On November 27, 2023, Anita Wallace (“Plaintiff”) filed a Verified Class Action Complaint (the “Complaint”) in the Delaware Court of Chancery (the “Court”) under the caption Wallace v. Salehian, et al., C.A. No. 2023-1187-PAF (the “Action”) on behalf of a putative class of stockholders of Aeva Technologies, Inc. (“Aeva”) challenging disclosures made in connection with the then-proposed issuance of shares of Aeva’s common stock in proxy solicitation materials submitted to the U.S. Securities and Exchange Commission (the “SEC”) on November 17, 2023 (the “Preliminary Proxy Statement”). The Action sought, among other things, a preliminary injunction against the vote on the proposed stock issuance.

On December 7, 2023, Aeva filed a proxy statement supplement containing supplemental disclosures that mooted the allegations in the Action. On January 11, 2024, the Court entered an Order dismissing the Action as moot and retaining jurisdiction solely for adjudicating the anticipated application of plaintiff’s counsel for an award of attorneys’ fees and expenses.

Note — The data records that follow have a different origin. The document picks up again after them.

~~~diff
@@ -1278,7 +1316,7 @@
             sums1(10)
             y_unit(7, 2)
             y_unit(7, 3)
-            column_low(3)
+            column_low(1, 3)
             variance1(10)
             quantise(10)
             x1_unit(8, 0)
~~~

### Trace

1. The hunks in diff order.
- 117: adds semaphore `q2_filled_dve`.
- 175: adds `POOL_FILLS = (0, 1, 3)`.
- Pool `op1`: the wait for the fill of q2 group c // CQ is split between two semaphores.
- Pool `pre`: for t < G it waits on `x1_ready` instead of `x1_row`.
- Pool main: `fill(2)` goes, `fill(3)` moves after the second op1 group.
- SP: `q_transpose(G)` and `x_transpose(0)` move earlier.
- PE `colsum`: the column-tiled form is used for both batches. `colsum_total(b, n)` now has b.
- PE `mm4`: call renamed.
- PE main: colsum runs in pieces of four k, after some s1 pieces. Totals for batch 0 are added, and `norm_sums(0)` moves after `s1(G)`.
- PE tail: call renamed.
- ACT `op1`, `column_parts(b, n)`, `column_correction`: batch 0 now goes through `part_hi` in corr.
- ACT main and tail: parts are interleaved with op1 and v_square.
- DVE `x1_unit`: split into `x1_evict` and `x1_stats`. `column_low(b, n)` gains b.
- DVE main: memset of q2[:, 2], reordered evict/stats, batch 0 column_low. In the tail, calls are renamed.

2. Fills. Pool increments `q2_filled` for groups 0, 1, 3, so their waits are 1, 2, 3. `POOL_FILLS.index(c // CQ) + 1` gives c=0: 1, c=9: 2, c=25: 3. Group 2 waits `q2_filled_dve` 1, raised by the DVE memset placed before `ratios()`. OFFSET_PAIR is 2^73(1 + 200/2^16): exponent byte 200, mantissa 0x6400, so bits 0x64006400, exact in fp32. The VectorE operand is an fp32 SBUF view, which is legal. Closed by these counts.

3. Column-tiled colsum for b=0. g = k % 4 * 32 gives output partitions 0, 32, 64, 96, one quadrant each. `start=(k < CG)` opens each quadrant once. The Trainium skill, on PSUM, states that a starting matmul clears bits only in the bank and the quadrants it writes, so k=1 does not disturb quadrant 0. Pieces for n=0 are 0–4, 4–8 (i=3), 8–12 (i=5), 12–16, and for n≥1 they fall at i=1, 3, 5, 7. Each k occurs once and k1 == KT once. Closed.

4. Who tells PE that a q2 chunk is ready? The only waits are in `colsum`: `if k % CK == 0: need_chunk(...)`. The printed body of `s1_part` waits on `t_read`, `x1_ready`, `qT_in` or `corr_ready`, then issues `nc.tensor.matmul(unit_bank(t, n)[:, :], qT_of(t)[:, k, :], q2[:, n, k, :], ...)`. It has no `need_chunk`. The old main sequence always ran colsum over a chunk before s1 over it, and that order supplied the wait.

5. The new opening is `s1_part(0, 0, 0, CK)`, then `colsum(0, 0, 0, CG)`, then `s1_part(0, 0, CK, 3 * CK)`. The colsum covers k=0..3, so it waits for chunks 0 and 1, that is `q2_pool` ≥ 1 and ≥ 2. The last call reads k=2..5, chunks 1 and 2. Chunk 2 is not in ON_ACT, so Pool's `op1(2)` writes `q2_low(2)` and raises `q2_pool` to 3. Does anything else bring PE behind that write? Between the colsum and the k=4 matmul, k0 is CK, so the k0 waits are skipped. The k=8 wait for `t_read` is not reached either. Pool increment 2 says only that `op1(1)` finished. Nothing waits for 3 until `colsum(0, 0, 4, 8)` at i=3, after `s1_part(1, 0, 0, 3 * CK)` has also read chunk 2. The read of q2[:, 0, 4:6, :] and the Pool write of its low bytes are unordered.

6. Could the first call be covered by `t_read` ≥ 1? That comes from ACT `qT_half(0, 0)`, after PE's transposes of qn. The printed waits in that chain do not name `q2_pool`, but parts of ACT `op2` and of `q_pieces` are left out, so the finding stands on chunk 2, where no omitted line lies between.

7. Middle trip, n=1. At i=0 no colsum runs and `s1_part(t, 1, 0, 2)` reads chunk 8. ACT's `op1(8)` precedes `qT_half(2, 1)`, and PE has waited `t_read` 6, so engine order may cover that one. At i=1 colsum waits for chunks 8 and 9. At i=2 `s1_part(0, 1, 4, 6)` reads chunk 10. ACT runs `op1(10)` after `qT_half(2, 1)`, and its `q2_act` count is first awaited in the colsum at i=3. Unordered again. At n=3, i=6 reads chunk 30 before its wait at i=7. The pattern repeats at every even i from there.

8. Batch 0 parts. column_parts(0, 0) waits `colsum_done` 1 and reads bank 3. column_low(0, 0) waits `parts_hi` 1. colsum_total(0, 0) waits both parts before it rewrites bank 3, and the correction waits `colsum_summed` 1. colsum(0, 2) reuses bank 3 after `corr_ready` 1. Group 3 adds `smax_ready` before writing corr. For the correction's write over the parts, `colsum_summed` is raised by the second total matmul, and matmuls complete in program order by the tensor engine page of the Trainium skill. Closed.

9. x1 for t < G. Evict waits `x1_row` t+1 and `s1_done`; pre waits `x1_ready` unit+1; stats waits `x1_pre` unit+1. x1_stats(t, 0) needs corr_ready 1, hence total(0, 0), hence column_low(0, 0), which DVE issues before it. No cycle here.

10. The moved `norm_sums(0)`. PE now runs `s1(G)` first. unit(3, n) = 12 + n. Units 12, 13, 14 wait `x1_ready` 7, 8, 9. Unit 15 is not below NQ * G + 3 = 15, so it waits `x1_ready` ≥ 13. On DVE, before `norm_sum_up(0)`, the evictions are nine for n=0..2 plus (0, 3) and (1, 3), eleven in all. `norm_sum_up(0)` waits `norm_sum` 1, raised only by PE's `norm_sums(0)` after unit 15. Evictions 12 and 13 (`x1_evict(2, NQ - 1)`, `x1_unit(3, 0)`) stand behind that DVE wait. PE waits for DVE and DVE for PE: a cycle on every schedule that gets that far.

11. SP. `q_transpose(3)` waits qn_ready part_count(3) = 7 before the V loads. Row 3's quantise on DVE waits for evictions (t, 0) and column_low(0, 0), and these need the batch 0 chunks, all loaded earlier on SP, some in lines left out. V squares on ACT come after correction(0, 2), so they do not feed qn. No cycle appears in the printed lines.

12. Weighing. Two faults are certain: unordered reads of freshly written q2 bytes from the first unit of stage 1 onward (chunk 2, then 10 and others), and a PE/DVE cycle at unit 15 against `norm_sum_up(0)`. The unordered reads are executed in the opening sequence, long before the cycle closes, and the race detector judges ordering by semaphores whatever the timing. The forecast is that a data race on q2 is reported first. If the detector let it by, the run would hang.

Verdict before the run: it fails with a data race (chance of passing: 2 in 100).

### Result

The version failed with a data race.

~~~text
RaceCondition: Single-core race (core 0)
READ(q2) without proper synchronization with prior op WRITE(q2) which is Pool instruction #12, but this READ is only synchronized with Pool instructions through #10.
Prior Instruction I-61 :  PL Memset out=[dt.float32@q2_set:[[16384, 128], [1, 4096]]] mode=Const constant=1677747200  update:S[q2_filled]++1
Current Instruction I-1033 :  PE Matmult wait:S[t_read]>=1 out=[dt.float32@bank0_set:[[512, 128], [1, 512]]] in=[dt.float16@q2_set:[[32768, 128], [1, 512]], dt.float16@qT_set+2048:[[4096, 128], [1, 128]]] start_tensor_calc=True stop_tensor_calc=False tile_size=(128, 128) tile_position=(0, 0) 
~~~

Aeva, on behalf of all defendants in the Action, subsequently agreed to pay $350,000 in attorneys’ fees and expenses which was recorded as accrued liabilities for the year ended December 31, 2023, in full satisfaction of the claim for attorneys’ fees and expenses in the Action.

On January 22, 2024, the Court entered an Order closing the Action, subject to Aeva filing an affidavit with the Court confirming that this notice has been issued. In entering the Order, the Court was not asked to review, and did not pass judgment on, the payment of the attorneys’ fees and expenses or their reasonableness.

Litigation – other matters

On March 7, 2024, a putative class action lawsuit was filed in the Court of Chancery of the State of Delaware against InterPrivate Acquisition Management LLC, InterPrivate LLC, and former directors and officers of InterPrivate Acquisition Corp (“IPV”). The lawsuit is captioned, Louis Smith v. Ahmed M. Fattouh, et al., (Del. Ch. 2024). Among other remedies, the complaint seeks damages and attorneys’ fees and costs. In connection with IPV’s March 12, 2021, merger transaction with Aeva Inc., Aeva granted certain indemnification rights to IPV’s former directors and officers. However, neither Aeva nor its current directors or officers are named as defendants in the complaint.

Indemnifications

In the ordinary course of business, the Company is not subject to potential obligations under guarantees that fall within the scope of FASB ASC Guarantees, (Topic 460), except for standard indemnification provisions that are contained within many of the Company’s customer agreements and give rise only to disclosure requirements prescribed by Topic 460. Indemnification provisions contained within the Company’s customer agreements are generally consistent with those prevalent in the Company’s industry. The Company has not incurred any obligations under customer indemnification provisions and does not expect to incur significant obligations in the future. Accordingly, the Company does not maintain accruals for potential customer indemnification obligations.